**TASK DESCRIPTION**
From the line below that contains "1. Hunks in order." to the line that contains "- H1, sync: loads", repeat every line exactly, both ends included, and nothing else.

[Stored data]
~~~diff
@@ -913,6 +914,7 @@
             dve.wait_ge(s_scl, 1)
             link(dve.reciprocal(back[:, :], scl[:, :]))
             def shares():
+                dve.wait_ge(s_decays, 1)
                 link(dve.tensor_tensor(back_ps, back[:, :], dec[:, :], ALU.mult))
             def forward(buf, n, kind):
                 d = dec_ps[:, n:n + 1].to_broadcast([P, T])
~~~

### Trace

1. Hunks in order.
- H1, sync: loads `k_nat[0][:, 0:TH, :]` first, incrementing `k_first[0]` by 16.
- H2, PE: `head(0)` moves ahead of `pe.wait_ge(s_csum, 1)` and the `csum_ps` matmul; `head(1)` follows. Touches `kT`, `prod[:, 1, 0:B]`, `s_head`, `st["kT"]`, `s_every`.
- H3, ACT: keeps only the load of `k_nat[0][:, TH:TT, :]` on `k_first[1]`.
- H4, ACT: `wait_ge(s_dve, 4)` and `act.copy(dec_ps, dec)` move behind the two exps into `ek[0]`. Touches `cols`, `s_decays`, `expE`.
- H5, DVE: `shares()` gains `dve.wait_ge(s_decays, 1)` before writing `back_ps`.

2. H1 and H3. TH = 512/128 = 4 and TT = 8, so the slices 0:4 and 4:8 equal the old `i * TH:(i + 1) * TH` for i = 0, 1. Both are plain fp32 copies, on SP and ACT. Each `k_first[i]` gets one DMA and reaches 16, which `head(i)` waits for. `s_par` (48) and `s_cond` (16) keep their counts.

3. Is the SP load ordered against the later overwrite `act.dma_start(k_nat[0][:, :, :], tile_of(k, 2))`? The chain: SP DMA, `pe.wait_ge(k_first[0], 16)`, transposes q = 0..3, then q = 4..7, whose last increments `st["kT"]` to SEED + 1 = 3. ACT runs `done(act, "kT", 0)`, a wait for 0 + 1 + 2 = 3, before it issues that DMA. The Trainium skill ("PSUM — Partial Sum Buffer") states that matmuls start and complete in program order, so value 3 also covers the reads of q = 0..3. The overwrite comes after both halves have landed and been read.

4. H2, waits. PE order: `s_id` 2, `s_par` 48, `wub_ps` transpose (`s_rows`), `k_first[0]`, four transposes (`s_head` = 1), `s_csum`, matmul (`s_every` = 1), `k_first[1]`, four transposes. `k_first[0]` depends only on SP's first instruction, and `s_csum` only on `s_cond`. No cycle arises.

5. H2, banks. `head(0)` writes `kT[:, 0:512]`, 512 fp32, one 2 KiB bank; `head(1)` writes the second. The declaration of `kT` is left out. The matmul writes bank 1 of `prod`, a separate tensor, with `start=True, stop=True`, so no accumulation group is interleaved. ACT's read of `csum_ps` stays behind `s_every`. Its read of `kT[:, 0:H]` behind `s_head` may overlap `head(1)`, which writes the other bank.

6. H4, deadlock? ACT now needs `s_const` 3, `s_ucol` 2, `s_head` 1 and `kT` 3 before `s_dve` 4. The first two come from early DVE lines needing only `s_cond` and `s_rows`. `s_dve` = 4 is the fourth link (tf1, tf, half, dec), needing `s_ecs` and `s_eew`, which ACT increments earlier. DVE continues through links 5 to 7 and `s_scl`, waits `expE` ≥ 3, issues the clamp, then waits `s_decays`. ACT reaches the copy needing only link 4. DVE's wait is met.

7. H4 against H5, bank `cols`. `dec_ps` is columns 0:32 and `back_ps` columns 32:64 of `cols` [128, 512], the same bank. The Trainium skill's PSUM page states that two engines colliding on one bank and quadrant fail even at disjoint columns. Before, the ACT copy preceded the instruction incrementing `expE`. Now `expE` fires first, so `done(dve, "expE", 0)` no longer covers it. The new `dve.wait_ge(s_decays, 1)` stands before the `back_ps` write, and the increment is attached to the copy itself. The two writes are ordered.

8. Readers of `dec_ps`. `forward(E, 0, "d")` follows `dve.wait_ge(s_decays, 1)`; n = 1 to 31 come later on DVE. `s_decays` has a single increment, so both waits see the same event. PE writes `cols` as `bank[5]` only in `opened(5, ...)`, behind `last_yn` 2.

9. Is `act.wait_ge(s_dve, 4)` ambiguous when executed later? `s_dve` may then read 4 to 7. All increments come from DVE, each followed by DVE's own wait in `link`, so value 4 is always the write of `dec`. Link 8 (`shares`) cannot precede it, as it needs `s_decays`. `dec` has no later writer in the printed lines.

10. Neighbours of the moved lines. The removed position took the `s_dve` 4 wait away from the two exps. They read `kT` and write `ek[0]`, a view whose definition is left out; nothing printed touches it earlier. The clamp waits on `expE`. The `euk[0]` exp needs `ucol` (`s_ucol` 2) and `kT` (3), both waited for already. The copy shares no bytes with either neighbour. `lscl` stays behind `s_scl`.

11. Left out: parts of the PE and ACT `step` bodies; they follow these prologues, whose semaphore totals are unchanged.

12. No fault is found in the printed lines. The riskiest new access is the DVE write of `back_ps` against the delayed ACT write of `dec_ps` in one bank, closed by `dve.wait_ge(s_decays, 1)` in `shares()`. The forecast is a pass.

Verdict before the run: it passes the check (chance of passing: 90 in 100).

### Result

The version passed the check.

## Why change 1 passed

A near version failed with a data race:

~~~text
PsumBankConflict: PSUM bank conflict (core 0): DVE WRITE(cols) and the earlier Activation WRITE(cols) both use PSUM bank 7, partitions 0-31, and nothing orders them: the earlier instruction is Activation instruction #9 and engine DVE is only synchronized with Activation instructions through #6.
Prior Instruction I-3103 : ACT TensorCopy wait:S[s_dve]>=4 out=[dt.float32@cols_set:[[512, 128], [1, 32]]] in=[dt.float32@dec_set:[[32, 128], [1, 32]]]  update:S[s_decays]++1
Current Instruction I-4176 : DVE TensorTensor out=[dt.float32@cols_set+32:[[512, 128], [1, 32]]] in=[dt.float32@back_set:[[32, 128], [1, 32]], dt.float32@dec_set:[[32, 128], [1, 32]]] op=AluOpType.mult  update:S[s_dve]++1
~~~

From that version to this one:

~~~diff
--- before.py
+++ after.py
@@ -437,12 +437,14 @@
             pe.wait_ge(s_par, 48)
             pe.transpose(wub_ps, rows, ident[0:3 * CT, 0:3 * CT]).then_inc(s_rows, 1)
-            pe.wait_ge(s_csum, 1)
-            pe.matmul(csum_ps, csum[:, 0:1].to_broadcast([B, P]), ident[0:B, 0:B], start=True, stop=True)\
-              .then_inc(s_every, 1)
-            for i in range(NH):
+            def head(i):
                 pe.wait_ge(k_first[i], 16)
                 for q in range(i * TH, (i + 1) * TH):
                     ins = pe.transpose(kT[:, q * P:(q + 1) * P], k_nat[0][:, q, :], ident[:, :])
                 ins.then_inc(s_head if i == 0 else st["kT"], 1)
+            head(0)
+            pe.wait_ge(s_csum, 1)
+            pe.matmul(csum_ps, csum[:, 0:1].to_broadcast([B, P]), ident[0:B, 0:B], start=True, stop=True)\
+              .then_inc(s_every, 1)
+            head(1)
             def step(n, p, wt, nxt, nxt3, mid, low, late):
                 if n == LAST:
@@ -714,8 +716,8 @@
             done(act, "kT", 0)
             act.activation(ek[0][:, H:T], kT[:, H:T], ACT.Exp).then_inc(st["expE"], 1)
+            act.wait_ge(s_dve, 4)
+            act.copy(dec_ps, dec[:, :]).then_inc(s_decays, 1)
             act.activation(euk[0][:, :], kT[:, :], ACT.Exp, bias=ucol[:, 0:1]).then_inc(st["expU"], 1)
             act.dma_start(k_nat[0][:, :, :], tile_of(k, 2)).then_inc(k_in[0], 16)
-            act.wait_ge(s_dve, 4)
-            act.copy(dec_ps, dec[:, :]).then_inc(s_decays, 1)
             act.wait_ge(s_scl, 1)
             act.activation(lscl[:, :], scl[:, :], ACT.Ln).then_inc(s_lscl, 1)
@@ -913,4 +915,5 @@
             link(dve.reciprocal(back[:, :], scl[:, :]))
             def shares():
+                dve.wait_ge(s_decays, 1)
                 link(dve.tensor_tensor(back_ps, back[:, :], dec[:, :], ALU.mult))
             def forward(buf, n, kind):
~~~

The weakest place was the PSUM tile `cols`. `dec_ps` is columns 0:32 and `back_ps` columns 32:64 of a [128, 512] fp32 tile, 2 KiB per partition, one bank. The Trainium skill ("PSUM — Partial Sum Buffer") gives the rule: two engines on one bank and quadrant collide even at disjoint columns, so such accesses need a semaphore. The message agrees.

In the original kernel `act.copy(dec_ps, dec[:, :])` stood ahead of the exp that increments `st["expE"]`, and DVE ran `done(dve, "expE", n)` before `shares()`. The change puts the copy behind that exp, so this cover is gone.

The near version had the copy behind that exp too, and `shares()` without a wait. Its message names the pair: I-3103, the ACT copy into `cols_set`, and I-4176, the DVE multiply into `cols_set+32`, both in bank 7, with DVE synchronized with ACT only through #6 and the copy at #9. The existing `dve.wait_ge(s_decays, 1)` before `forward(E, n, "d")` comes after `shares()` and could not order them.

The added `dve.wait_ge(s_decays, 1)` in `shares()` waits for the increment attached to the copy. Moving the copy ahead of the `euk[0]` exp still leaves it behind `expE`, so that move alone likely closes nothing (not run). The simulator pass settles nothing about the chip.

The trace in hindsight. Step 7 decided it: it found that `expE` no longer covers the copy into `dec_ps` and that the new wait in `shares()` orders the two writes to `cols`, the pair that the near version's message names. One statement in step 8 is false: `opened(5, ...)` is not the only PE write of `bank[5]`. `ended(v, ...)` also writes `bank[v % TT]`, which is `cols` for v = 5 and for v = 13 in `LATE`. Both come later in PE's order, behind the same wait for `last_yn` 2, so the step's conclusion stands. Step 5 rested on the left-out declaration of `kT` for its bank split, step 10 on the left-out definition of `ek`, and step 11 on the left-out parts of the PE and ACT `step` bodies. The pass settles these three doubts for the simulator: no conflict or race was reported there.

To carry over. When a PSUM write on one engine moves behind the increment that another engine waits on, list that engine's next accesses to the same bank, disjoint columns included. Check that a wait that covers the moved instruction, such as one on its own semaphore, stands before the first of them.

**SOLUTION**
1. Hunks in order.
- H1, sync: loads `k_nat[0][:, 0:TH, :]` first, incrementing `k_first[0]` by 16.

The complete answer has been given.